And every fear and all, save only this:

That she was young, and it was perfect bliss

To be alive where suns so goldenly shine,

And bees go drunk with fragrant honey-wine,

And the cicadas sing from morn till night,

And rivers run so cool and pure and bright . . .

Stretched all her length, arms under head, she lay

In the deep grass, while the sun kissed away

The drops that sleeked her skin. Slender and fine

As those old images of the gods that shine

With smooth-worn silver, polished through the years

By the touching lips of countless worshippers,

Her body was; and the sun’s golden heat

Clothed her in softest flame from head to feet

And was her mantle, that she scarcely knew

The conscious sense of nakedness. The blue,

Far hills and the faint fringes of the sky

Shimmered and pulsed in the heat uneasily,

And hidden in the grass, cicadas shrill

Dizzied the air with ceaseless noise, until

A listener might wonder if they cried

In his own head or in the world outside.

Sometimes she shut her eyelids, and wrapped round

In a red darkness, with the muffled sound

And throb of blood beating within her brain,

Savoured intensely to the verge of pain

Her own young life, hoarded it up behind

Her shuttered lids, until, too long confined,

It burst them open and her prisoned soul

Flew forth and took possession of the whole

Exquisite world about her and was made

A part of it. Meanwhile her maidens played,

Singing an ancient song of death and birth,

Seed-time and harvest, old as the grey earth,

And moving to their music in a dance

As immemorial. A numbing trance

Came gradually over her, as though

Flake after downy-feathered flake of snow

Had muffled all her senses, drifting deep

And warm and quiet.

From this all-but sleep

She started into life again; the sky

Was full of a strange tumult suddenly—

Beating of mighty wings and shrill-voiced fear

And the hoarse scream of rapine following near.
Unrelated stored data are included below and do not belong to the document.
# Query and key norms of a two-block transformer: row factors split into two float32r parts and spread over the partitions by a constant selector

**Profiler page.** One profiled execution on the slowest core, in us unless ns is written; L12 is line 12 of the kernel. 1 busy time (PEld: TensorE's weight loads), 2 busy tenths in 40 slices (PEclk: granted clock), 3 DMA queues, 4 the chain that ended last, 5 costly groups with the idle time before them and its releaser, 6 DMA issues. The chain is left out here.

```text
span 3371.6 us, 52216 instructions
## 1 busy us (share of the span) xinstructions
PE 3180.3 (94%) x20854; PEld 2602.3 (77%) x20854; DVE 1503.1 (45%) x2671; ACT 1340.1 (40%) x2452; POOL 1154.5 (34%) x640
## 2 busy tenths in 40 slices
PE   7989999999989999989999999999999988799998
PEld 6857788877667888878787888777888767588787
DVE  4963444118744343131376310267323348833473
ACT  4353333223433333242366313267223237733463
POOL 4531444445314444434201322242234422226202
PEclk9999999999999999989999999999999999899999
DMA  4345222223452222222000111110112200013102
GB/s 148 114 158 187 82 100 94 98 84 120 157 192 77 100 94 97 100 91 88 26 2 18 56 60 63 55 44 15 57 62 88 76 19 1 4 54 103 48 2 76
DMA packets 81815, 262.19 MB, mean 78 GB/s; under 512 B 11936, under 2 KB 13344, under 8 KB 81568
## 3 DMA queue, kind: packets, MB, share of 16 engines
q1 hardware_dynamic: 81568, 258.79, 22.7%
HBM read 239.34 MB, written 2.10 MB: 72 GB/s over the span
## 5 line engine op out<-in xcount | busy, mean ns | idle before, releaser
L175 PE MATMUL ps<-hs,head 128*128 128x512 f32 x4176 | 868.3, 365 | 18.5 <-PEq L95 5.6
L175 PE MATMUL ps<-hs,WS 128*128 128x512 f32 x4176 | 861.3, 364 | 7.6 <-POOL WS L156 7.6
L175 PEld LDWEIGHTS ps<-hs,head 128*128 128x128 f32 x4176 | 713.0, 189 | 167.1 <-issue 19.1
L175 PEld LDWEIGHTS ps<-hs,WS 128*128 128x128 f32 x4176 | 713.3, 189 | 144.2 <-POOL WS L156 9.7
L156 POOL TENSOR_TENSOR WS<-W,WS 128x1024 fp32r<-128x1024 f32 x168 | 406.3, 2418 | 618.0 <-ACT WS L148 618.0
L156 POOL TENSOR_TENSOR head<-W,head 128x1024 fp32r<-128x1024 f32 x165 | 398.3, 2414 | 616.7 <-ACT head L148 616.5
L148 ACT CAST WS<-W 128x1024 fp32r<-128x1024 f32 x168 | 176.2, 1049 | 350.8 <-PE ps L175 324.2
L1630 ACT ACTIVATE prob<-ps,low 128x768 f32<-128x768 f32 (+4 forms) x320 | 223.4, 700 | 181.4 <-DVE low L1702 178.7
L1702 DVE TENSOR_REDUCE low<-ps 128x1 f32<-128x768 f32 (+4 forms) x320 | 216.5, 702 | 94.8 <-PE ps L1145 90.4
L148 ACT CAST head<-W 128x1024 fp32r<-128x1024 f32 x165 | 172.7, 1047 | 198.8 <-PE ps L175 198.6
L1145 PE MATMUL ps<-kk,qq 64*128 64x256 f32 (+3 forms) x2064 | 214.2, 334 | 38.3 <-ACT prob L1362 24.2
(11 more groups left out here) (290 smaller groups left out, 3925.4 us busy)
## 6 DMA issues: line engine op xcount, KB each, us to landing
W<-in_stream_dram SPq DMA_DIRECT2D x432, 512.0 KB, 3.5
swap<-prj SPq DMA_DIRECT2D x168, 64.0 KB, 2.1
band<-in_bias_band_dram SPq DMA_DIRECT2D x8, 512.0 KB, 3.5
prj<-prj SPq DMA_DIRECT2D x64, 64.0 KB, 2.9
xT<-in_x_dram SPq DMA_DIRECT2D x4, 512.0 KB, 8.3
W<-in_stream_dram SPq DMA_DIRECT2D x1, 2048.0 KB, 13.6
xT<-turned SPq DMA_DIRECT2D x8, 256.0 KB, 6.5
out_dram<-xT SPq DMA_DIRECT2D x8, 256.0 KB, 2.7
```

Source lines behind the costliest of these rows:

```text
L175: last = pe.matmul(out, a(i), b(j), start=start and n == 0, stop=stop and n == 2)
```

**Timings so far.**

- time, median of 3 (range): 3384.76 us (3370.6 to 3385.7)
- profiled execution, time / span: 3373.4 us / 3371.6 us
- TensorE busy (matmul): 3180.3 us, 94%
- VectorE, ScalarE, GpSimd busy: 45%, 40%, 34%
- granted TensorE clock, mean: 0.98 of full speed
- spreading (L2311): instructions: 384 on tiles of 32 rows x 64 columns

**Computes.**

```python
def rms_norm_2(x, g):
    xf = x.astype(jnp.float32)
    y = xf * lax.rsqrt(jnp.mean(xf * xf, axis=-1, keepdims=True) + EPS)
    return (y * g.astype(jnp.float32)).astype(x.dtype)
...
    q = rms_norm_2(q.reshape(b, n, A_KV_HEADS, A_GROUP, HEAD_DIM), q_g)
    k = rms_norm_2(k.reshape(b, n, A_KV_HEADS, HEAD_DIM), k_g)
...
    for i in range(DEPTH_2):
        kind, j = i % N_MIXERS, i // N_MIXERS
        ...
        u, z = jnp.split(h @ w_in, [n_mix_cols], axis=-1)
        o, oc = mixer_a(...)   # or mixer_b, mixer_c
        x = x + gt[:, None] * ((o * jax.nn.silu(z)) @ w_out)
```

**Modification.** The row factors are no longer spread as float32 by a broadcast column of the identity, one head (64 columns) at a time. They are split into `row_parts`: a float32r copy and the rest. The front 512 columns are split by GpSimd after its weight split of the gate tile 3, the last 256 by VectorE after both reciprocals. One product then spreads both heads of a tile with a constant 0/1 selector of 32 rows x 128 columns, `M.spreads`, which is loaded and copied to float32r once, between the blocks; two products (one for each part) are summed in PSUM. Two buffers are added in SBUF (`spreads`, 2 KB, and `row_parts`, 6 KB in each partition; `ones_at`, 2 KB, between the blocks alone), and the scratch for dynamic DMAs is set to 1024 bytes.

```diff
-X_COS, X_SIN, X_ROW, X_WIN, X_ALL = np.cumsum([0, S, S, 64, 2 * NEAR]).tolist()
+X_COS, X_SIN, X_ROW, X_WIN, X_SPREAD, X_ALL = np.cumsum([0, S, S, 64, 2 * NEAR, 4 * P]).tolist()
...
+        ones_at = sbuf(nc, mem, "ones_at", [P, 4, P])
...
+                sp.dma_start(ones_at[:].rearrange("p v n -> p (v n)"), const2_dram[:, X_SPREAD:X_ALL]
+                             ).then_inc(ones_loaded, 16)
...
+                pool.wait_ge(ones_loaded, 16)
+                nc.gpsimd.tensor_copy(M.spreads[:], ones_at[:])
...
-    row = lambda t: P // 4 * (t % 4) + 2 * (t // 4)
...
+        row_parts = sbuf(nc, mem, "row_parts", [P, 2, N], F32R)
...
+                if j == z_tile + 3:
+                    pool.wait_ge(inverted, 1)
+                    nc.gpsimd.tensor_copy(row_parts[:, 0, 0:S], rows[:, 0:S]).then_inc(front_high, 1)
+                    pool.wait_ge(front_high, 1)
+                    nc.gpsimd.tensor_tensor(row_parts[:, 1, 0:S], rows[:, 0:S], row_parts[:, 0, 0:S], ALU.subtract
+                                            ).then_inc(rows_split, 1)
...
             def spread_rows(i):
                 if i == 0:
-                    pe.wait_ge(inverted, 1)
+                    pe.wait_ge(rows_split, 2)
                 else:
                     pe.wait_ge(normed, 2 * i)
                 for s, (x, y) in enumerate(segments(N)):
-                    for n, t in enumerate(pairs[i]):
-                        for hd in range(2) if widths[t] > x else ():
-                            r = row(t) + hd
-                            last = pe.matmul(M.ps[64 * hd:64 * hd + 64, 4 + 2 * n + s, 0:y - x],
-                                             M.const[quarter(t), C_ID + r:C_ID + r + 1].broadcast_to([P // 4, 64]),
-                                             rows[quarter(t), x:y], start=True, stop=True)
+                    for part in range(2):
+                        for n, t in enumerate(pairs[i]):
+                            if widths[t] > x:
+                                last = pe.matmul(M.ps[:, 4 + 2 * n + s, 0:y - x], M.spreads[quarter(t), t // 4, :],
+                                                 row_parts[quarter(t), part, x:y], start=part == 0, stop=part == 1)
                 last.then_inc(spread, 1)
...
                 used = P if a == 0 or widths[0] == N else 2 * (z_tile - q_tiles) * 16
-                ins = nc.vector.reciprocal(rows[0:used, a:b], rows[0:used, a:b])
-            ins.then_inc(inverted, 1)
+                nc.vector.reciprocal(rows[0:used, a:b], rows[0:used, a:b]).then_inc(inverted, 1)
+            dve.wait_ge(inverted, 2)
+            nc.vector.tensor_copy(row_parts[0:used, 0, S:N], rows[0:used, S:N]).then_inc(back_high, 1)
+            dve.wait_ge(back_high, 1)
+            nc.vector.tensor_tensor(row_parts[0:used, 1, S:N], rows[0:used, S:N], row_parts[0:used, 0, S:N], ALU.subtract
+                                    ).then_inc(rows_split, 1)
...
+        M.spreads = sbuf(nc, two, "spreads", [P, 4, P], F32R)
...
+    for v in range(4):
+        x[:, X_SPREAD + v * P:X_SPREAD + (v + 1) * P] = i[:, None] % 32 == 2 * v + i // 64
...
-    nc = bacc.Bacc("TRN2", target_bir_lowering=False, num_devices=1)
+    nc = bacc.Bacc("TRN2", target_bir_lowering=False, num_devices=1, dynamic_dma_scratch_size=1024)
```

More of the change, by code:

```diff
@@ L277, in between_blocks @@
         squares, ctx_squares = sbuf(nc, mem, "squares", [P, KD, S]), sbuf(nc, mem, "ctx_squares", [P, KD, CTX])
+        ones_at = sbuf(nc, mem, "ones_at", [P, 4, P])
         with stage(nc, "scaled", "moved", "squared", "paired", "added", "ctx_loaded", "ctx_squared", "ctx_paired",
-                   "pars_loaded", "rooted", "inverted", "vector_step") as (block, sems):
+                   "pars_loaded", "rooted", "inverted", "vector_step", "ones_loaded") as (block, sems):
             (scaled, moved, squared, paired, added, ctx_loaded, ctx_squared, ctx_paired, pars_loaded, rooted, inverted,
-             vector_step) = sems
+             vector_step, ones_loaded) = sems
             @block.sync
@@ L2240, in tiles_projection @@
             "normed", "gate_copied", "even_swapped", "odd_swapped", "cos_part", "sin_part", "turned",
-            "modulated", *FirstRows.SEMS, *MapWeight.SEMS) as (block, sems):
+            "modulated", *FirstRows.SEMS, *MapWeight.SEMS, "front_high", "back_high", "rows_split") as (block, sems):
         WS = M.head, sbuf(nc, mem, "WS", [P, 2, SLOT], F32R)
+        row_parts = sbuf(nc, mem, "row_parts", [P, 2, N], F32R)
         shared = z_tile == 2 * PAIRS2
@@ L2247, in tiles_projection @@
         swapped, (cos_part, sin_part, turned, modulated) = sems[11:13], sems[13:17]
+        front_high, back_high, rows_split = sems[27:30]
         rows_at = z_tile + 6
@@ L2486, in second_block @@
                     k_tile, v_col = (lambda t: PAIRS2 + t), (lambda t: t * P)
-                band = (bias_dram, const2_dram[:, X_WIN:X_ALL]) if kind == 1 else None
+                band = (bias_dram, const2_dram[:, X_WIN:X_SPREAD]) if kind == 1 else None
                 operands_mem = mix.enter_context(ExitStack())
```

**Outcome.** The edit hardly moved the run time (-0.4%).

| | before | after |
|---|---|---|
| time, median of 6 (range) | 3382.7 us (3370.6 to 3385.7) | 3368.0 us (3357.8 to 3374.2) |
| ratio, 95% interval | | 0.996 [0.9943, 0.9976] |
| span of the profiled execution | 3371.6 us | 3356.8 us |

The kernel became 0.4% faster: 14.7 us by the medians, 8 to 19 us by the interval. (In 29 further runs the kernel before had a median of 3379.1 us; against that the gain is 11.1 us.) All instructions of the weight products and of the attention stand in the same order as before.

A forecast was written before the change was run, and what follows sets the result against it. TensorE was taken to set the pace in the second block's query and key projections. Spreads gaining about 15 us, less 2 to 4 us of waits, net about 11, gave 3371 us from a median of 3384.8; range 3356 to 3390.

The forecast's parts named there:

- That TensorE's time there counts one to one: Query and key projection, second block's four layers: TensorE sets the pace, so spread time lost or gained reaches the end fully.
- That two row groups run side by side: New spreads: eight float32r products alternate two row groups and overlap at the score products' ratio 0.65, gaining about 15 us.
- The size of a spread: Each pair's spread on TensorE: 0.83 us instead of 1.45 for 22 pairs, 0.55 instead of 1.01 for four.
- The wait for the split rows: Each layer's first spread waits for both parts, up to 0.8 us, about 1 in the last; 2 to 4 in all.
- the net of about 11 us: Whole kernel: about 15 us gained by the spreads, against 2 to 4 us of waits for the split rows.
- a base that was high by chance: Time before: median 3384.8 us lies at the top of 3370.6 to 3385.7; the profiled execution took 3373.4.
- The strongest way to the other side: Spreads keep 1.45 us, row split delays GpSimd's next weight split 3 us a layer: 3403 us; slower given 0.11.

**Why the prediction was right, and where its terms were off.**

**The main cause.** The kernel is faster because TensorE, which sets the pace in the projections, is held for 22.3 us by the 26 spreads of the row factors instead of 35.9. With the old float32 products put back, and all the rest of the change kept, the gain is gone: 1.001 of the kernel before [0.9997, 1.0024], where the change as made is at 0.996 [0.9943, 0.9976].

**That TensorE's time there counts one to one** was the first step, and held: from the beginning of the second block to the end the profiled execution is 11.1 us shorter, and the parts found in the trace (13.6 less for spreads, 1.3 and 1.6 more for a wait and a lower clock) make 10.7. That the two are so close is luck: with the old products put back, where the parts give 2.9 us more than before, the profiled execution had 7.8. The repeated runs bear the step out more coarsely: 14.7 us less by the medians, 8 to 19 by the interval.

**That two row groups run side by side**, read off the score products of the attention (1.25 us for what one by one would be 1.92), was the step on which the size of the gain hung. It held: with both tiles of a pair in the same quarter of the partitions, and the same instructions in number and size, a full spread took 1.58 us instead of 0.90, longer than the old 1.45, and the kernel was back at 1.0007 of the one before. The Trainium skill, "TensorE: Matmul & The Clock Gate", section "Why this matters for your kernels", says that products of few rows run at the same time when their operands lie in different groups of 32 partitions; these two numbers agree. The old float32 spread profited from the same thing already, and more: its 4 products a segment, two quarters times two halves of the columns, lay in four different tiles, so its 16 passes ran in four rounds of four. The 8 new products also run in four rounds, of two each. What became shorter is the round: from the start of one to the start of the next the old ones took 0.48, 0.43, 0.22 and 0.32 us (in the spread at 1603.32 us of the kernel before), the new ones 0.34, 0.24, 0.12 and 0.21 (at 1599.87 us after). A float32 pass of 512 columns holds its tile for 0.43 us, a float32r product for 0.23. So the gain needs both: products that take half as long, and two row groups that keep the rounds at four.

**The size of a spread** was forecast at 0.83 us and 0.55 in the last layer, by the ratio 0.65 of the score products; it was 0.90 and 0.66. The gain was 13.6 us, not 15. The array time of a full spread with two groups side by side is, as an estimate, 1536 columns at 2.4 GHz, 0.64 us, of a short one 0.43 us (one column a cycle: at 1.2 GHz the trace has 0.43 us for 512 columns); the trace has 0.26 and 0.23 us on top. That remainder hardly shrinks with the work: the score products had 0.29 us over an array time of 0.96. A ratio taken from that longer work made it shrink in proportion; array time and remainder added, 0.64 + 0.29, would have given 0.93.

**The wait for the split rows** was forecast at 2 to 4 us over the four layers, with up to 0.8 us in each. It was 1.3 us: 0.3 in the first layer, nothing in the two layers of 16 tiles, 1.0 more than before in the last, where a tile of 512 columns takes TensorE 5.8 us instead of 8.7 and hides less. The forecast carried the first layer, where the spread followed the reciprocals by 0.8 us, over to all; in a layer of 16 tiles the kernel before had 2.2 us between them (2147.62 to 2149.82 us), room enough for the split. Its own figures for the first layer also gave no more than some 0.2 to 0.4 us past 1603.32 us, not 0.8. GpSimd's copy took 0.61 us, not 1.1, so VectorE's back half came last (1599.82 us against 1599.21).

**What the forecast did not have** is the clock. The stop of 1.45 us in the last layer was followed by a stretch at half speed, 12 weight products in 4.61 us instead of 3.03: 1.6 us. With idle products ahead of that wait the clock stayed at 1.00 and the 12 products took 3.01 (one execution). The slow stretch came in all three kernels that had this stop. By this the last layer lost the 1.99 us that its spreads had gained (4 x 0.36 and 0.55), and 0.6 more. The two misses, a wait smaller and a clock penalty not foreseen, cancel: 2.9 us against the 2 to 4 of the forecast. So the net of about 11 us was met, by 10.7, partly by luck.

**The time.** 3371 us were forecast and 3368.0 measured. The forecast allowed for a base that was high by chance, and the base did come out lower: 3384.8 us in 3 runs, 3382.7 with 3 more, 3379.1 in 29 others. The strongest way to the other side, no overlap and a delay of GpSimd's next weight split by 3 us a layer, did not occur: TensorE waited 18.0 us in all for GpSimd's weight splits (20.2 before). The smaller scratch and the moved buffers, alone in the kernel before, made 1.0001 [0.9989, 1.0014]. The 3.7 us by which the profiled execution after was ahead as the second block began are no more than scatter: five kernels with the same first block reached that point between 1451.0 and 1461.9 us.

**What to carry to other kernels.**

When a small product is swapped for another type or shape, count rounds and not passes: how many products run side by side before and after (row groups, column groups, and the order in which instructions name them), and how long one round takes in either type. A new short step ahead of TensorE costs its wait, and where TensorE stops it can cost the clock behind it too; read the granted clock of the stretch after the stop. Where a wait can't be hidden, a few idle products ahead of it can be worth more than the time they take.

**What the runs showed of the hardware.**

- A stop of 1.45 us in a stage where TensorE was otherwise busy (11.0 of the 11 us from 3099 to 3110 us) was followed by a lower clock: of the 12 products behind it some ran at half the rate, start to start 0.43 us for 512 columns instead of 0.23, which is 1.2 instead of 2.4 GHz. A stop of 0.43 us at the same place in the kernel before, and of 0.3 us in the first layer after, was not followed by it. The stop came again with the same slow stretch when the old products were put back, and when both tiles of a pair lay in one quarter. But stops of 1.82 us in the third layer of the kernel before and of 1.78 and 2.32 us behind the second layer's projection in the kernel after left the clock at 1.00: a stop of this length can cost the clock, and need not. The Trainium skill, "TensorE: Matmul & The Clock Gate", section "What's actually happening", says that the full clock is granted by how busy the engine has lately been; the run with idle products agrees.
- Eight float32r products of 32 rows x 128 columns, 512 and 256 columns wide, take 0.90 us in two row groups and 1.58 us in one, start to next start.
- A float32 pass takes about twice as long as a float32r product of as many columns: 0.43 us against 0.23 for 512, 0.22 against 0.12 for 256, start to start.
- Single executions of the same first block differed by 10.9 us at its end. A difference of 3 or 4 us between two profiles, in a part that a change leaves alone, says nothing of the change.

In the high windlessness above her flew,

Dazzlingly white on the untroubled blue,

A splendid swan, with outstretched neck and wing

Spread fathom wide, and closely following

An eagle, tawny and black. This god-like pair

Circled and swooped through the calm of upper air,

The eagle striking and the white swan still

’Scaping as though by happy miracle

The imminent talons. For the twentieth time

The furious hunter stooped, to miss and climb

A mounting spiral into the height again.

He hung there poised, eyeing the grassy plain

Far, far beneath, where the girls’ upturned faces

Were like white flowers that bloom in open places

Among the scarcely budded woods. And they

Breathlessly watched and waited; long he lay,

Becalmed upon that tideless sea of light,

While the great swan with slow and creaking flight

Went slanting down towards safety, where the stream

Shines through the trees below, with glance and gleam

Of blue aerial eyes that seem to give

Sense to the sightless earth and make it live.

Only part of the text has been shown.